Mario Adinolfi difende Arisa: «Fa bene a non andare al Pride: il mondo lgbt+ è violento»

Dopo le critiche sui social e di Vladimir Luxuria, il fondatore de Il Popolo della Famiglia si dice vicino alla della cantante: «Quello che è successo a lei, a me succede ogni giorno»

Dopo l’attacco di Vladimir Luxuria, ad Arisa arriva la solidarietà di Mario Adinolfi, fondatore del partito conservatore e cattolico Il Popolo della Famiglia, da sempre ostile alle rivendicazioni della comunità lgbtqia+. «Quello che è successo ad Arisa è quello che subisco ogni giorno sulla mia pelle. Il mondo Lgbt, nella sua formalità associativa, è un mondo violento: “O sei con me, o sei contro di me” e chi non ha la tendenza ad assoggettarsi subisce intimidazioni e deve essere silenziato», dichiara il politico all’Adnkronos dopo che la cantante è stata sommersa dalle critiche per le frasi rilasciate a La Confessione sui diritti lgbtqia+ e su Giorgia Meloni. «È finita in un tritacarne inconsapevolmente», continua Adinolfi che condivide la scelta di Arisa di non andare più al Pride. «Ma – aggiunge – a questo punto dovrebbe iniziare a riflettere un po’ su chi è lei, una donna del sud che ha dei valori molto solidi alle spalle e quei valori secondo me sono anche la cifra della sua dimensione artistica. Rincorrere le mode, e lo dico a tutti gli artisti, solo perché in questo momento sembra vantaggioso è un errore, perché poi le mode cambiano». A suo dire, si tratta di «un grave errore strategico». Ciononostante, riconosce che la cantante non è una «adinolfiana» e che «è sempre stata una icona Lgbt».
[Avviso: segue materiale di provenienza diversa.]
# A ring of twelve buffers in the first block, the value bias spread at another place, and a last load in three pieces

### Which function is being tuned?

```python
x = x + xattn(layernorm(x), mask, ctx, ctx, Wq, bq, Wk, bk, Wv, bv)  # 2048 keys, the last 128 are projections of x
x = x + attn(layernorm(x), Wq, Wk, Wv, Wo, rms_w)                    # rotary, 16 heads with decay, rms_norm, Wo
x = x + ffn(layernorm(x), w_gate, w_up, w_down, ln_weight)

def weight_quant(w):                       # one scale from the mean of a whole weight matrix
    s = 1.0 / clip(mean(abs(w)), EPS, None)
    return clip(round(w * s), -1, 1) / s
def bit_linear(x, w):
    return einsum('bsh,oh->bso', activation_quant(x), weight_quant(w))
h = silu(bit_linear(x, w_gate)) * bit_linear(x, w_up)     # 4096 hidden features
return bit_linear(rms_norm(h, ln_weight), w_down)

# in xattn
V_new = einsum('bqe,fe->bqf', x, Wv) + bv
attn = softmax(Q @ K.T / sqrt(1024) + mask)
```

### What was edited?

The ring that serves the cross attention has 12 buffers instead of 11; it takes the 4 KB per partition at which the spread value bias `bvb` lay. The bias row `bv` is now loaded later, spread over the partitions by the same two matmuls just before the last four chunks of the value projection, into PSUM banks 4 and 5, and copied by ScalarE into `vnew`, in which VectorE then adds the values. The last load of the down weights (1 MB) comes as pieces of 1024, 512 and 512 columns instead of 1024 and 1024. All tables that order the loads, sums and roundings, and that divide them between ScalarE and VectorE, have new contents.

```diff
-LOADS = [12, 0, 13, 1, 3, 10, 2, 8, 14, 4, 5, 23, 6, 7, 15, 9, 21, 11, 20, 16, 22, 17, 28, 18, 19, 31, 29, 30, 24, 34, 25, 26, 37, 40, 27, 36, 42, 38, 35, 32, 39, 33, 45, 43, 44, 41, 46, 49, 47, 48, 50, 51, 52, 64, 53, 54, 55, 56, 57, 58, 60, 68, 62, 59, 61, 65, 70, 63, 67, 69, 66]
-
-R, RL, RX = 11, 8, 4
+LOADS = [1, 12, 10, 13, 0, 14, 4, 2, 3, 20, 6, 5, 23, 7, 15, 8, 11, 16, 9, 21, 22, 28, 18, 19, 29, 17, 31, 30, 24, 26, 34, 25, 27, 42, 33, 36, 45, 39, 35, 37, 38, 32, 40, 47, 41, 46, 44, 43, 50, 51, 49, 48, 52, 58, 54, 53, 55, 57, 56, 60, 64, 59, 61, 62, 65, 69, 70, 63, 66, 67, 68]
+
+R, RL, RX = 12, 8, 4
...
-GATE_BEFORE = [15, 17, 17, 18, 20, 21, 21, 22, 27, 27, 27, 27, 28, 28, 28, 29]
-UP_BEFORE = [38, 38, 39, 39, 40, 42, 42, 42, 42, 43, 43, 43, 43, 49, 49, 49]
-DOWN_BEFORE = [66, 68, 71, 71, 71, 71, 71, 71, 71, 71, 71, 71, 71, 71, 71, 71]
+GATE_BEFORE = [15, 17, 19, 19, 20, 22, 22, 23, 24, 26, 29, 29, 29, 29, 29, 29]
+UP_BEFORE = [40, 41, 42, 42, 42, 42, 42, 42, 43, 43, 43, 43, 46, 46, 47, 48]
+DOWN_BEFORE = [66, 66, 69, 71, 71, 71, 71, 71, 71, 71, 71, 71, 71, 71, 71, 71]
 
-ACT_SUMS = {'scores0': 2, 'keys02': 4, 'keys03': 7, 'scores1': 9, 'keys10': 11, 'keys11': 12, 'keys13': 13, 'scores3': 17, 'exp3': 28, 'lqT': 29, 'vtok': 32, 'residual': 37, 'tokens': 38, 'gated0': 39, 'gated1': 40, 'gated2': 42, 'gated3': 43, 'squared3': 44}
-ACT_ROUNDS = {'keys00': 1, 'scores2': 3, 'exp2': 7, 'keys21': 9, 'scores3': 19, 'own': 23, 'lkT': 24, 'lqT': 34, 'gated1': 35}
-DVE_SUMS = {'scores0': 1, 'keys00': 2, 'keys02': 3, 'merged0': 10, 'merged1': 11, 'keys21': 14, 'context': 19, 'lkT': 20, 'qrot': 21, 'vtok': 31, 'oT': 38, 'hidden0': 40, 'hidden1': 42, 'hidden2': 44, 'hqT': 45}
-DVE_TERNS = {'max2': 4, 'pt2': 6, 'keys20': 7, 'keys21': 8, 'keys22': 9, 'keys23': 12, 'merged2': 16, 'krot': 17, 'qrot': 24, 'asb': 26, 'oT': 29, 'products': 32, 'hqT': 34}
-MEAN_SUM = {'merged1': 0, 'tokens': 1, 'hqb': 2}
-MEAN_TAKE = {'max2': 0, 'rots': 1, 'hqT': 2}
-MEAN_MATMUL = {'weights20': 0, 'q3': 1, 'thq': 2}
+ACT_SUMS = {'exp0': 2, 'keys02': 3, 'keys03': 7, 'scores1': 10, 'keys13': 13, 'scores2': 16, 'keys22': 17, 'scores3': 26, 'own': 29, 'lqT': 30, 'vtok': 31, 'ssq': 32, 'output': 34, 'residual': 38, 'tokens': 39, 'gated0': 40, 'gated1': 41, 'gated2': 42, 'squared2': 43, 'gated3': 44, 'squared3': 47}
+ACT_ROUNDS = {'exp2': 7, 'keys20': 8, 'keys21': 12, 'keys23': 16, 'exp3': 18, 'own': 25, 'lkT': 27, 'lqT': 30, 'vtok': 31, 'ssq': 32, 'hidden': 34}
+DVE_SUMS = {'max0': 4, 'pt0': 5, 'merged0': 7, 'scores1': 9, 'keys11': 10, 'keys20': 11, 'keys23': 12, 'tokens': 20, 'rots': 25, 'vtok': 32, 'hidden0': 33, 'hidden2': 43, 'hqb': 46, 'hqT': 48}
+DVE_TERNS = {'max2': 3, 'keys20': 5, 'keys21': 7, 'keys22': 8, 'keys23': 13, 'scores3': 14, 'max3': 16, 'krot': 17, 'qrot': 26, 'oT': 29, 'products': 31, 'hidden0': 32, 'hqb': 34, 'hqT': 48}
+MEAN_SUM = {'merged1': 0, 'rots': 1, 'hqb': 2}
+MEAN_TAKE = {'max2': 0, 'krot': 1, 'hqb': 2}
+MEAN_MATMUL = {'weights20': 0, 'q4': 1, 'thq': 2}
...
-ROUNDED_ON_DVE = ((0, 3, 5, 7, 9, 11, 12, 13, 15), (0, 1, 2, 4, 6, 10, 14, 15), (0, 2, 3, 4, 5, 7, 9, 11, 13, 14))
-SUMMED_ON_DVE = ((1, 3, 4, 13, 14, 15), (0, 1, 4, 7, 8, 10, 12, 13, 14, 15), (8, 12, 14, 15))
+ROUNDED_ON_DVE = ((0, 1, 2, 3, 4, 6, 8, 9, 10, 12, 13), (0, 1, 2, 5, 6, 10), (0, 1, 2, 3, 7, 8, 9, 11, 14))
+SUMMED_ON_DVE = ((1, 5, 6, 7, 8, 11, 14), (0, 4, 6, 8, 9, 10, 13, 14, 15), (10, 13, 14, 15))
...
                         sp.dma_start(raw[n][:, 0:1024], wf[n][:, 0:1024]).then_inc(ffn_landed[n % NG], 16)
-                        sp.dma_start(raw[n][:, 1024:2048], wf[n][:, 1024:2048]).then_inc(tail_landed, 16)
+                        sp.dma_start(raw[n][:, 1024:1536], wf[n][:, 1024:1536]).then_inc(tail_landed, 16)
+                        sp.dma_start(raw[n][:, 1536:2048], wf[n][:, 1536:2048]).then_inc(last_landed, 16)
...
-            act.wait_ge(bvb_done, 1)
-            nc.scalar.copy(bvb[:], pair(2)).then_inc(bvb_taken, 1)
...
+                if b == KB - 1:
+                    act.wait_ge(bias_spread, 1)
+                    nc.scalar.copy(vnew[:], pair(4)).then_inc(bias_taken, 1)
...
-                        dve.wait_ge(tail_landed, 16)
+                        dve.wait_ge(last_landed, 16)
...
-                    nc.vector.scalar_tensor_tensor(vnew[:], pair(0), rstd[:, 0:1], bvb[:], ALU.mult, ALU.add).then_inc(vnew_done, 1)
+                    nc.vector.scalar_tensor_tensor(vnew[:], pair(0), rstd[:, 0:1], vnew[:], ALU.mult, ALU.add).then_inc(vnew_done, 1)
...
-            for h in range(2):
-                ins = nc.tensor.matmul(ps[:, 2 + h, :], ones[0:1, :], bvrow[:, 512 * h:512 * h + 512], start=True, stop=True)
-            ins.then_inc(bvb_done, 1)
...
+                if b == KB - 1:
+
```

«La causa? Le sue parole sulla maternità surrogata»

Ma secondo Adinolfi la causa scatenante che ha portato «all’esclusione» di Arisa dal Pride sarebbe stata la sua dichiarazione sulla maternità surrogata. «Lei si è sfilata dalla posizione del mondo Lgbt dicendo che non è una pratica che può essere accettabile. Il punto cruciale però è che Arisa non ha espresso una posizione conflittuale ma semplicemente non si è assoggettata alle ‘tavole della legge Lgbt». Poi una sua considerazione del tutto personale sul termine inclusività: «È una parola violenta perché quando tu dici inclusività intendi che c’è un soggetto che decide chi includere e inevitabilmente nella parola ‘inclusivo’ c’è anche chi viene escluso». Ieri, sul tema è intervenuta anche Vladimir Luxuria che ha precisato come la scelta della cantante di non partecipare al Pride sia stata sua e che nessuno l’ha esclusa. «Ognuno è libero di cambiare idea ma non puoi meravigliarti se non ci sono stati i nostri applausi. Spero dopo il clamore mediatico, che ci sia occasione di chiarimento», ha scritto ieri in un post Instagram.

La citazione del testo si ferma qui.